Procuraba mantener la mirada fija al frente para no resultar descortés observando a Lina con descaro. Su cansancio era, evidentemente, muy agudo a causa de lo mal que se había alimentado las últimas semanas, y no paraba de sufrir alucinaciones. Ya que, en ocasiones, miraba de reojo las piernas de la mujer sentada a su lado y eran unos cilindros gruesos, informes, repulsivos, pero cuando fijaba la mirada para constatar la exactitud de la observación, resultaban ser unas piernas maravillosamente torneadas, como si viajase Marlene Dietrich en el asiento del copiloto, una diosa con las luces y todas las sugestiones de una fantasía cinematográfica.
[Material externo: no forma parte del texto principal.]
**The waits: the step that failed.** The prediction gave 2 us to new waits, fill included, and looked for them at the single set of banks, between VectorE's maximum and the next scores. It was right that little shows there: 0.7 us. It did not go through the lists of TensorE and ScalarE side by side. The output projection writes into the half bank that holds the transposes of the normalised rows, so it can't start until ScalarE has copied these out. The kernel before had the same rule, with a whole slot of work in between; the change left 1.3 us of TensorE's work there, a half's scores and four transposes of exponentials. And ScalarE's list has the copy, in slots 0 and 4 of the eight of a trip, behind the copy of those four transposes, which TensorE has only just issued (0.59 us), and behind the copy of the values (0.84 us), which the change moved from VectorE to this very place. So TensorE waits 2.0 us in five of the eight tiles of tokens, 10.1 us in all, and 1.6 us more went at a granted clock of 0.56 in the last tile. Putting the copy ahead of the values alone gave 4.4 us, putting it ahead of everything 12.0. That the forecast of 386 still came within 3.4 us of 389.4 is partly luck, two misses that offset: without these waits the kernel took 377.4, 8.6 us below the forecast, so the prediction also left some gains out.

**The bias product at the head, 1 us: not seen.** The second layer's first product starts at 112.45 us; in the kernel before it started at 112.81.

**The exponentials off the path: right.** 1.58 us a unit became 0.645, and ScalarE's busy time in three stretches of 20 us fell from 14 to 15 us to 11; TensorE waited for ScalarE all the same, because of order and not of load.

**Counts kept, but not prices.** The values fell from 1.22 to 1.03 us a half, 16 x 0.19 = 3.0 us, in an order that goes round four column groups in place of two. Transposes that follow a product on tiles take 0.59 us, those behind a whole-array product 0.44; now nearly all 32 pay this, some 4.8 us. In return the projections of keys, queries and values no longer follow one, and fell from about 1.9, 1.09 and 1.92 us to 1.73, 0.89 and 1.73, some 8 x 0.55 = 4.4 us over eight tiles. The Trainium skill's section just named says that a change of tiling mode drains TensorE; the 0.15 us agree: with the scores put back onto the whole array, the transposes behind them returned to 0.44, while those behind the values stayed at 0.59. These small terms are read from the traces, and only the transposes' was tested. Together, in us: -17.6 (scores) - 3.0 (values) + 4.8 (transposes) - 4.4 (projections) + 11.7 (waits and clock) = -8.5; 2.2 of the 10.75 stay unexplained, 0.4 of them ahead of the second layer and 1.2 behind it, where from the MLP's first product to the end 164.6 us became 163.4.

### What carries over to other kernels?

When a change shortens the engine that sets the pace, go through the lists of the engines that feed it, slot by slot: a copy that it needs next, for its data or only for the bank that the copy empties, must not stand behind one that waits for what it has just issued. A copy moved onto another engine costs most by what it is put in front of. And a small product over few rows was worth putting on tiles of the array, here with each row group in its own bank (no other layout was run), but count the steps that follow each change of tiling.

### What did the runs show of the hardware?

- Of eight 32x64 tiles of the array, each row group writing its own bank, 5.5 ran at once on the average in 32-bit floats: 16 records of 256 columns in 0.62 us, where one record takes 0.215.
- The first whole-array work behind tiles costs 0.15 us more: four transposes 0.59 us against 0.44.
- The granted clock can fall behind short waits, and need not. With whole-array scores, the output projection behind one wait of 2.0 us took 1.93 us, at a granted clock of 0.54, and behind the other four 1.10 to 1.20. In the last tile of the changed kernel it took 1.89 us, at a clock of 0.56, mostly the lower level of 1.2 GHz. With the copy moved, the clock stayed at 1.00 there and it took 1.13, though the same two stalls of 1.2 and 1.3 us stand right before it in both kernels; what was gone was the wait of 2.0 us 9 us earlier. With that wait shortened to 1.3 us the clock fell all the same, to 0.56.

-Ahí es -señaló Lina hacia una construcción de piedra, alzada junto a media docena más de pequeños edificios.
Se trataba de una casa minúscula pero de aspecto muy acogedor. Tenía las ventanas pintadas de verde y había muchos tiestos en los alféizares. Aunque no presentaban la sensualidad multicolor de las macetas mediterráneas, proporcionaban a la vivienda una pincelada de mimo, revelando que su dueña era una persona primorosa y de buen carácter. La contemplación de la casita redobló la esperanza que no había parado de crecer en el pecho de Damián durante el viaje. Una vez estacionado el coche, cuando él fue a trasladar su equipaje, Lina tomó la maleta más pesada.
-No, por favor -protestó Damián, escandalizado-. Ésa la llevo yo. En realidad, no tienes que cargar ninguna.
-¿Qué te has creído, que soy una damisela raquítica? -la expresión de Lina no tenía nada de humorística aunque la frase lo fuera. Parecía enojada de un modo que no sólo zanjaba la cuestión, sino que descartaba la discrepancia de manera desdeñosa e imperativa.
Sin explicarse por qué, Damián presintió que no convenía contradecirle. Idea que no le produjo enojo, sino que le hizo sentir feliz.

El piso superior de la casa era diáfano y sólo un biombo separaba el espacio que serviría de dormitorio a Damián del perteneciente a Lina. La situación resultaba extraña, puesto que esa hermosa y apetecible señora parecía no temer su proximidad, ya que no oponía verdaderas barreras a un desconocido a quien ni siquiera le había pedido fotocopia del carné de identidad como medida de precaución. Damián decidió no romperse la cabeza con las conjeturas; si ella no le temía, él tenía aún menos que temer. Una vez deshecho el equipaje, Lina llamó desde abajo:
-¡Damián! la cena está preparada.
Cuando inició el descenso por la escalera de madera y sin pasamanos, Damián llegó, definitivamente, a la conclusión de que sufría agotamiento muy grave, ya que le pareció que todo el piso inferior estaba envuelto en brumas; los perfiles era imprecisos, dibujando un paisaje gélido bajo el crepúsculo polar, con árboles fantasmagóricos que llevaban siglos petrificados. Mas la neblinosa mirada se despejó al bajar el último peldaño; de repente, la gran sala-cocina estaba iluminada muy cálidamente por la luz eléctrica y el fogón, y la mesa de maciza madera presentaba un banquete principesco, que Lina había preparado y dispuesto en sólo los veinticinco minutos que Damián había tardado en ordenar su ropa y enseres. El conjunto parecía un cuadro, un barroco lienzo donde el pintor se hubiera empeñado en reproducir con primor las más apetitosas exquisiteces del mundo, una sinfonía de colores y aromas que saciaba con sólo contemplarla.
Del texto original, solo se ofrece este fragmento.